Read through the records. Copy each line that has the word "contextlib".

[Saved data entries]
++++
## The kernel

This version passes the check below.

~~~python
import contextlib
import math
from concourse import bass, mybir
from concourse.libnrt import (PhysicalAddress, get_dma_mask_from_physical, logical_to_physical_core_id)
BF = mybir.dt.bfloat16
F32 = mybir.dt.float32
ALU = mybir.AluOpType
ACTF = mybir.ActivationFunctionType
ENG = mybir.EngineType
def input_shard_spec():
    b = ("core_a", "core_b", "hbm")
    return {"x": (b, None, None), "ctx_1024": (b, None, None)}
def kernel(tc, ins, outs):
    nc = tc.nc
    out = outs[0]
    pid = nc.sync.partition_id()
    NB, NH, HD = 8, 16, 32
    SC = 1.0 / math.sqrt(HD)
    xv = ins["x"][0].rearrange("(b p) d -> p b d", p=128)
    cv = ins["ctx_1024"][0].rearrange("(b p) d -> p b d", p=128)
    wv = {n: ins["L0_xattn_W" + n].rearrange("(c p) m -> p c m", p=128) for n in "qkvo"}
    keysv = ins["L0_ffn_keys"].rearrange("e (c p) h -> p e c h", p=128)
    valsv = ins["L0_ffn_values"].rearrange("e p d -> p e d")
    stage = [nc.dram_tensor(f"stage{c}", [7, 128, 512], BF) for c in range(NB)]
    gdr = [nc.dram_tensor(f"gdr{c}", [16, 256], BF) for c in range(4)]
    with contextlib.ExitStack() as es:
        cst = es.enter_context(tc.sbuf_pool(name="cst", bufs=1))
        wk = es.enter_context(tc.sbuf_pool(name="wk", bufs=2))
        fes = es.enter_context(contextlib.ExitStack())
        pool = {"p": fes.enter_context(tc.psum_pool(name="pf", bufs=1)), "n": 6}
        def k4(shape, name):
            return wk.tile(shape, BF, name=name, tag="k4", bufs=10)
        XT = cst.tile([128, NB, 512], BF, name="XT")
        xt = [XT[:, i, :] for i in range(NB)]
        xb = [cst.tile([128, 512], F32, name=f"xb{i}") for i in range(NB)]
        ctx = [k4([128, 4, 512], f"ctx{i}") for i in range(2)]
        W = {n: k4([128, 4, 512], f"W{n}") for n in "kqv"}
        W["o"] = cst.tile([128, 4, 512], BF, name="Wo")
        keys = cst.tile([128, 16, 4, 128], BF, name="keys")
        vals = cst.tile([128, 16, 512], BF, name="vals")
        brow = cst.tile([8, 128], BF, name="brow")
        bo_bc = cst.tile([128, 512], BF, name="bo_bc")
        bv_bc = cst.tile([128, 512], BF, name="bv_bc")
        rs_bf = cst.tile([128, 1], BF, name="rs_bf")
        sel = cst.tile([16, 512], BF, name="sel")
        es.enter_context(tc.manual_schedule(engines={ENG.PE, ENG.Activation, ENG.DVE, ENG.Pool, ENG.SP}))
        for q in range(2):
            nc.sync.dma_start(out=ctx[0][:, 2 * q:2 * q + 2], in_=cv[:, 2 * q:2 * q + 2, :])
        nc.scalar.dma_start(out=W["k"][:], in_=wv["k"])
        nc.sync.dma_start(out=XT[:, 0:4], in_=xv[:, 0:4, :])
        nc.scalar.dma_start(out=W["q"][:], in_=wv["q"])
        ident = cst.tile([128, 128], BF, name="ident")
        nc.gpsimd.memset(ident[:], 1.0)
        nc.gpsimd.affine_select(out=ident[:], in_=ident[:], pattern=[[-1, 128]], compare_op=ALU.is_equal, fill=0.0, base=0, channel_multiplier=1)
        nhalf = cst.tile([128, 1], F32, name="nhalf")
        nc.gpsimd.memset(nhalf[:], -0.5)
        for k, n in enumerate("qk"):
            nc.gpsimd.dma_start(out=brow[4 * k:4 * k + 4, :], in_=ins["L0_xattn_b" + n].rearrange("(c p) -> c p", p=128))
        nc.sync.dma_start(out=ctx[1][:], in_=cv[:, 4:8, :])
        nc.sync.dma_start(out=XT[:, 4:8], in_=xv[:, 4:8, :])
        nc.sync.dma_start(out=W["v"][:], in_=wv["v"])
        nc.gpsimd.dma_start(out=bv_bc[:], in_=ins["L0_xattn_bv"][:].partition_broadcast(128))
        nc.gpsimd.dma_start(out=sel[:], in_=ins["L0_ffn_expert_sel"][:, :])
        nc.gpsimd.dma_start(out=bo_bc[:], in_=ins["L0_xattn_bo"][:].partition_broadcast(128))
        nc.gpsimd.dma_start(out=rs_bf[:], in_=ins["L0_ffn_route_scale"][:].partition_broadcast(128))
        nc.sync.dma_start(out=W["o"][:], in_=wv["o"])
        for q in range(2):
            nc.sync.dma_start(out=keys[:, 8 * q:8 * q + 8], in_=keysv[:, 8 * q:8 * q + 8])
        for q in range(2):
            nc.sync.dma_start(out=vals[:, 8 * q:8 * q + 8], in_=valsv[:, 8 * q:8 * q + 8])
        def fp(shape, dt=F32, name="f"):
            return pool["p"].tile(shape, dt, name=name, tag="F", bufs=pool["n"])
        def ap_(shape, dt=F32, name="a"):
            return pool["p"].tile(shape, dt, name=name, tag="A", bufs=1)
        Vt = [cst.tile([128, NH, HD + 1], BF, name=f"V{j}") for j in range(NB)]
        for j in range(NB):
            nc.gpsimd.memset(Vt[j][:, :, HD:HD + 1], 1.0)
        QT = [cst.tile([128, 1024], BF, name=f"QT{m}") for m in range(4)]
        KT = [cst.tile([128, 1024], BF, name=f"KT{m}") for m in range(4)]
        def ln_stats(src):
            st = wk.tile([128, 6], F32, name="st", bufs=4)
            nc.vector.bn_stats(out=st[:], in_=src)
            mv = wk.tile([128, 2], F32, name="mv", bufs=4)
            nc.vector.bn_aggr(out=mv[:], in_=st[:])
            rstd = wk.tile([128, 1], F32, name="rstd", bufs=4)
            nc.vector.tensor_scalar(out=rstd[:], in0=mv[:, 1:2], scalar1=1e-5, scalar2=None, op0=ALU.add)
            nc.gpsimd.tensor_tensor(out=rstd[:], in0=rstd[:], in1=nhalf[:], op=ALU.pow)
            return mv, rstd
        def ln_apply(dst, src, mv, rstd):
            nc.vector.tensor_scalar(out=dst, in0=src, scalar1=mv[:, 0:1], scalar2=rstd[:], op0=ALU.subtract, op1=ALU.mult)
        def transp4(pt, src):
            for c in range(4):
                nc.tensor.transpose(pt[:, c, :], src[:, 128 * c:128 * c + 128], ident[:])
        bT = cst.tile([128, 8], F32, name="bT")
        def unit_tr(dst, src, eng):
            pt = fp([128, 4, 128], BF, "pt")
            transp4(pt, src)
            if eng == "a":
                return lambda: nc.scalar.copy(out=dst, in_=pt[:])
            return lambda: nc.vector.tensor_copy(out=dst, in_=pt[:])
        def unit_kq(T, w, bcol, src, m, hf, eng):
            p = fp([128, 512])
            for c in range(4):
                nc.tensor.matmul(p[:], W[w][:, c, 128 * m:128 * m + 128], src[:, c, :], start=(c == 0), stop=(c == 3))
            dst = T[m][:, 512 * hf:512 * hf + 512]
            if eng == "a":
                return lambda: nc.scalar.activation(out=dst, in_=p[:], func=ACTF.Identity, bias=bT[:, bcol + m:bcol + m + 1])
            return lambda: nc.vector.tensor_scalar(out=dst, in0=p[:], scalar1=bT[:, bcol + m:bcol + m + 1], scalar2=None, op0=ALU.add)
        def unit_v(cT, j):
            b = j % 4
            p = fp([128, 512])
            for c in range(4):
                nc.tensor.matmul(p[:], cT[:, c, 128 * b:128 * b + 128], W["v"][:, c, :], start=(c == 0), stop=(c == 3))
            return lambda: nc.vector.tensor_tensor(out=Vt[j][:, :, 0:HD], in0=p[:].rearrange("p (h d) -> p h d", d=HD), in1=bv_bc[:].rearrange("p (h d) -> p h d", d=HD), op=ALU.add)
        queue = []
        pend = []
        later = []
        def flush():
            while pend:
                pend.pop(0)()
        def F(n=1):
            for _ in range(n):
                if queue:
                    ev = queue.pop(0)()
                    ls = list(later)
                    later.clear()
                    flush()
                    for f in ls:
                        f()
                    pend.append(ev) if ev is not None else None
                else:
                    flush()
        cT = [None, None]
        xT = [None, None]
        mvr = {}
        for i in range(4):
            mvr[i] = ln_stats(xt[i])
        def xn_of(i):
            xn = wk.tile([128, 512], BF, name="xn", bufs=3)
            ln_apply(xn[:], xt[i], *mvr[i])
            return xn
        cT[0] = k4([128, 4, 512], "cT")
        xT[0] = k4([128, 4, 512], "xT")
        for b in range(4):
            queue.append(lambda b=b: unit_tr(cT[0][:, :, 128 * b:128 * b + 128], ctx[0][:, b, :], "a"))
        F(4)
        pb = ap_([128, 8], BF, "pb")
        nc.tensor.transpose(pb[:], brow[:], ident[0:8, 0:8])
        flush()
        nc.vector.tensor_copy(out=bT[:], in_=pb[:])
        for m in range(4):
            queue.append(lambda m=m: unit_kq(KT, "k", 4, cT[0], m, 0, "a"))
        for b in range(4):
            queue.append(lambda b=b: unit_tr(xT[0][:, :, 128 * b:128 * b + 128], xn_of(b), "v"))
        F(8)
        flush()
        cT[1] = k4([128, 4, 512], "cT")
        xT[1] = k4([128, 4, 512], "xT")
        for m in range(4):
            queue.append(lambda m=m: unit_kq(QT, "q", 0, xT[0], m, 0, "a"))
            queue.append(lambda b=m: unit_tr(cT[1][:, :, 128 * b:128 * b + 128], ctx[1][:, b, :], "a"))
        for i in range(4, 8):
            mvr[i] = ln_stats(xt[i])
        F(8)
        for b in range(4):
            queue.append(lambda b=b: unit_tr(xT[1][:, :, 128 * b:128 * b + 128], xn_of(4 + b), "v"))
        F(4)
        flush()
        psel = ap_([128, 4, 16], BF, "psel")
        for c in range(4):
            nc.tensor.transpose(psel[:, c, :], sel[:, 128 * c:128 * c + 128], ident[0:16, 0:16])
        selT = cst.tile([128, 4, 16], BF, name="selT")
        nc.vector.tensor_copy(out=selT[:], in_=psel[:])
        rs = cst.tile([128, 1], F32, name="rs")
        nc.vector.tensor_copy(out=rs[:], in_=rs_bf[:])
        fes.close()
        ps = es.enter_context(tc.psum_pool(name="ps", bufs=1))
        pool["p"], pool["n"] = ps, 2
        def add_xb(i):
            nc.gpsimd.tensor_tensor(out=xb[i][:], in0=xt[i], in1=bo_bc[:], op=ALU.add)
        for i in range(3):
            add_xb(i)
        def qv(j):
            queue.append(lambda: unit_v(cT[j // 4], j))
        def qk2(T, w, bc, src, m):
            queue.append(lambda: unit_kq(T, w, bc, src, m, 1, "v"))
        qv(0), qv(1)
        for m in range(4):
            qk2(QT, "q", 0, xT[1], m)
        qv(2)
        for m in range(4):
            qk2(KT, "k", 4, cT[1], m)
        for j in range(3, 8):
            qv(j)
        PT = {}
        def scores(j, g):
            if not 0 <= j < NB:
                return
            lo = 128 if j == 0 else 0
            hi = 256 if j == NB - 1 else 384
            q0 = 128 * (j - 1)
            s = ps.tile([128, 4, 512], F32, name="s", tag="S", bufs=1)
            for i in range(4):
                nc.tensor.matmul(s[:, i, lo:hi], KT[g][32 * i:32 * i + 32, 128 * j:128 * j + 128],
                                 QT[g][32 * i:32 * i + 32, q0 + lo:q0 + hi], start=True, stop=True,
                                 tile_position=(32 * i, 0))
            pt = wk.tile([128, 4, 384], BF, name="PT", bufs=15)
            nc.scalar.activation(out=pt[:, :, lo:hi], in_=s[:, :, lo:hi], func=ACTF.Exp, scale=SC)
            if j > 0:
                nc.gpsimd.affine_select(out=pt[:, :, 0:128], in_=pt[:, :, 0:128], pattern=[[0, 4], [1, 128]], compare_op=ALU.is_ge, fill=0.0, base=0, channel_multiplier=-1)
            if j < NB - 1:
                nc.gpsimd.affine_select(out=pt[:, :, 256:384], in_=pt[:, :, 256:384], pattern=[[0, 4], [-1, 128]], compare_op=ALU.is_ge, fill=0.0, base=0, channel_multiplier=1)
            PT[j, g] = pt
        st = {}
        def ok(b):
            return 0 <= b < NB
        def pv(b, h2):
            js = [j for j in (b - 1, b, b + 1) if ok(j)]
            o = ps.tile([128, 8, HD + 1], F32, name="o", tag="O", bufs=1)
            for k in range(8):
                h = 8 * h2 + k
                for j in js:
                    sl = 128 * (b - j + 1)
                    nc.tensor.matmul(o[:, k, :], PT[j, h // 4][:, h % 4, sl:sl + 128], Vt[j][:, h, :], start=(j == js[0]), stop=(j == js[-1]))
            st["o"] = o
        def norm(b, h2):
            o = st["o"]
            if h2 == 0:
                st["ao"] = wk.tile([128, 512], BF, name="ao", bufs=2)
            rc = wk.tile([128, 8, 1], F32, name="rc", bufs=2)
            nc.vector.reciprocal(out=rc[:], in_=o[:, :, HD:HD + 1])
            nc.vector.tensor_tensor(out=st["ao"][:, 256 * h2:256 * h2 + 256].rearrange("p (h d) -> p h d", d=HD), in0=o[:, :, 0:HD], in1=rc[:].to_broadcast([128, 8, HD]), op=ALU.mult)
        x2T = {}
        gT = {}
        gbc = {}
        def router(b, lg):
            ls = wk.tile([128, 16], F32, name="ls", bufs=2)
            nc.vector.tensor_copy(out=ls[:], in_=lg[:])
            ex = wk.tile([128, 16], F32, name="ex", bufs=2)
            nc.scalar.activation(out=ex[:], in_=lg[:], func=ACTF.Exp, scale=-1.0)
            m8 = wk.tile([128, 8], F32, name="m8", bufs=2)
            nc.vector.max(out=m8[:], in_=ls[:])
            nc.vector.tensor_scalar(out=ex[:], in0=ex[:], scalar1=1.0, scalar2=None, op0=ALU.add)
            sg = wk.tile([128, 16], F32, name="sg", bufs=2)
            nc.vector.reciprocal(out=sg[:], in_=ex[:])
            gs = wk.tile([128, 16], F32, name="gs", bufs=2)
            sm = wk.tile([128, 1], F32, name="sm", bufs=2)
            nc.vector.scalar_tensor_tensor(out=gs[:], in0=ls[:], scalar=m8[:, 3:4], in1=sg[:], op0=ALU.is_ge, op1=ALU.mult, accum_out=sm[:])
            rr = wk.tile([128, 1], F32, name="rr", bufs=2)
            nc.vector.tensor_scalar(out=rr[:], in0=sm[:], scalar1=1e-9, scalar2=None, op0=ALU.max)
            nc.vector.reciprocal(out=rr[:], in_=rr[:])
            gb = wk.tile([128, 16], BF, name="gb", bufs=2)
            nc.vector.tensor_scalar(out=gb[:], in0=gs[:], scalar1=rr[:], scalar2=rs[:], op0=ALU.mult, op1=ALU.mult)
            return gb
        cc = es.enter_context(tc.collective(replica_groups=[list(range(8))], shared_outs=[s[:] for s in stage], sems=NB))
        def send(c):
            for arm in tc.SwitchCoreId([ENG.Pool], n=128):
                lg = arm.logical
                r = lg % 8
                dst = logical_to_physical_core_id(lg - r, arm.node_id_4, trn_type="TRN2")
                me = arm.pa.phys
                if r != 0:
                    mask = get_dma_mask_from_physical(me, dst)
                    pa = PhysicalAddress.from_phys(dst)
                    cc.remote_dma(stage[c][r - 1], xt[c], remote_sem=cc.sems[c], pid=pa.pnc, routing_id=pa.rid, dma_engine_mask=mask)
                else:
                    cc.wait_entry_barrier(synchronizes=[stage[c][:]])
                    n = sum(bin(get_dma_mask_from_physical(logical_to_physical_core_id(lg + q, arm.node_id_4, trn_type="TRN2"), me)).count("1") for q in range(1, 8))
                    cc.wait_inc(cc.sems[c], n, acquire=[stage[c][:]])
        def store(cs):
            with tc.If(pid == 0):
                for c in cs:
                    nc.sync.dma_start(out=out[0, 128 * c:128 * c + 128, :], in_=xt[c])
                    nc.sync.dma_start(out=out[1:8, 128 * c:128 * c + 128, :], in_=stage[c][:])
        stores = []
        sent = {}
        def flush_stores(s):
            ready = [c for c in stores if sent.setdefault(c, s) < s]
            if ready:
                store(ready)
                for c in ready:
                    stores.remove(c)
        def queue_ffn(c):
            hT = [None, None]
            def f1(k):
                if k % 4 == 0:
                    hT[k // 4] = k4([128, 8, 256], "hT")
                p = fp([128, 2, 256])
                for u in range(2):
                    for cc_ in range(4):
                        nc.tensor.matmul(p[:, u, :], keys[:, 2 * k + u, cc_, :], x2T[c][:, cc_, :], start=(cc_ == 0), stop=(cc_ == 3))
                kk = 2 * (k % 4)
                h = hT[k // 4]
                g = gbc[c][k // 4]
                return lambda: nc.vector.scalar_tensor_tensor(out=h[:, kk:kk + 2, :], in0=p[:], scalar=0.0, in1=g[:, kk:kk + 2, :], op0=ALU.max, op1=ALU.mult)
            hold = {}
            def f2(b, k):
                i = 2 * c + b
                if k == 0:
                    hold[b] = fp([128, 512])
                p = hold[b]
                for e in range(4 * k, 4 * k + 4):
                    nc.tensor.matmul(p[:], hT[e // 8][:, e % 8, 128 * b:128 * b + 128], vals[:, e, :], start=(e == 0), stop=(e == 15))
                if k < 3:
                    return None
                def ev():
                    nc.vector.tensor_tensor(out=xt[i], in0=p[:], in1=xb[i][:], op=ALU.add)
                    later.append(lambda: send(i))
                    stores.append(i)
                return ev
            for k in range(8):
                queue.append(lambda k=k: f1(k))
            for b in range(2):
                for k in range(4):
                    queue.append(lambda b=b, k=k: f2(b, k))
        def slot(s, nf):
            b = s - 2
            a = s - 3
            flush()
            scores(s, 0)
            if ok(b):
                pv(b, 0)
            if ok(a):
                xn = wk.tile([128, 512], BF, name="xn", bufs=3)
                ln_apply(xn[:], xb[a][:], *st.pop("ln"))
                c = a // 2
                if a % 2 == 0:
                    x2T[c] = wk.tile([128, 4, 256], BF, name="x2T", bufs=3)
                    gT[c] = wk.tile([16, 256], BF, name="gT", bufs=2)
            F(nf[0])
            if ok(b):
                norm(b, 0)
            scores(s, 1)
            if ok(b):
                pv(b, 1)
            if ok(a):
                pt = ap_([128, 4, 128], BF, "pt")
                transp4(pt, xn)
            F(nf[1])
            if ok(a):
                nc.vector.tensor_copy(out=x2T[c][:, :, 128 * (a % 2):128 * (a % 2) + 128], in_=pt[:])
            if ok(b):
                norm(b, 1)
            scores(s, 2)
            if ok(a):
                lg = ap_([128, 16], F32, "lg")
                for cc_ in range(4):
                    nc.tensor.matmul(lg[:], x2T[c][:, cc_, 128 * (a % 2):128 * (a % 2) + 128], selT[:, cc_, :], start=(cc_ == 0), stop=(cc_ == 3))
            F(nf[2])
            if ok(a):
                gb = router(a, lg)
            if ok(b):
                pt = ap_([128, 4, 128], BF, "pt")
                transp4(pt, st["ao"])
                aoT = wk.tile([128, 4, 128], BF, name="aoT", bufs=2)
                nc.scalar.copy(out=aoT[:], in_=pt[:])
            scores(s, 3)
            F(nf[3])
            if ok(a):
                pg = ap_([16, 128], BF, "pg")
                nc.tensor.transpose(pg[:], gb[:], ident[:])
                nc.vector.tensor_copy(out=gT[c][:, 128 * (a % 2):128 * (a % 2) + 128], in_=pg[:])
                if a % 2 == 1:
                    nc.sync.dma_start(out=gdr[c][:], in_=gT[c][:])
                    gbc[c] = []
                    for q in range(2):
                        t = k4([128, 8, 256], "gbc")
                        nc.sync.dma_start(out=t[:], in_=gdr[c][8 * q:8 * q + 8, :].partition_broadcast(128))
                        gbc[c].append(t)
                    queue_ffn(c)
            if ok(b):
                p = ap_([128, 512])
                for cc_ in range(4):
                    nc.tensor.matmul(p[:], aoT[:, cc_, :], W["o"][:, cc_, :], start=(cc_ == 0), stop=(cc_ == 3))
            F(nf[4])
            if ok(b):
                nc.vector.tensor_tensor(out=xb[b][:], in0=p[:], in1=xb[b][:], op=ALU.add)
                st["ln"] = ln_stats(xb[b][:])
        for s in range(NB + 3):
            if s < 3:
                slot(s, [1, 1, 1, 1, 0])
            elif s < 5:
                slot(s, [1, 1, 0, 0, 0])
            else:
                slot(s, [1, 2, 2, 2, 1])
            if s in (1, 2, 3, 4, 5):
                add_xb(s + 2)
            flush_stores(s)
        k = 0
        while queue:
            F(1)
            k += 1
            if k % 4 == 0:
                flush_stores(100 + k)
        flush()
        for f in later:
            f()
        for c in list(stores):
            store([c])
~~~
++++
WRITTEN ANSWER:
import contextlib
    with contextlib.ExitStack() as es:
        fes = es.enter_context(contextlib.ExitStack())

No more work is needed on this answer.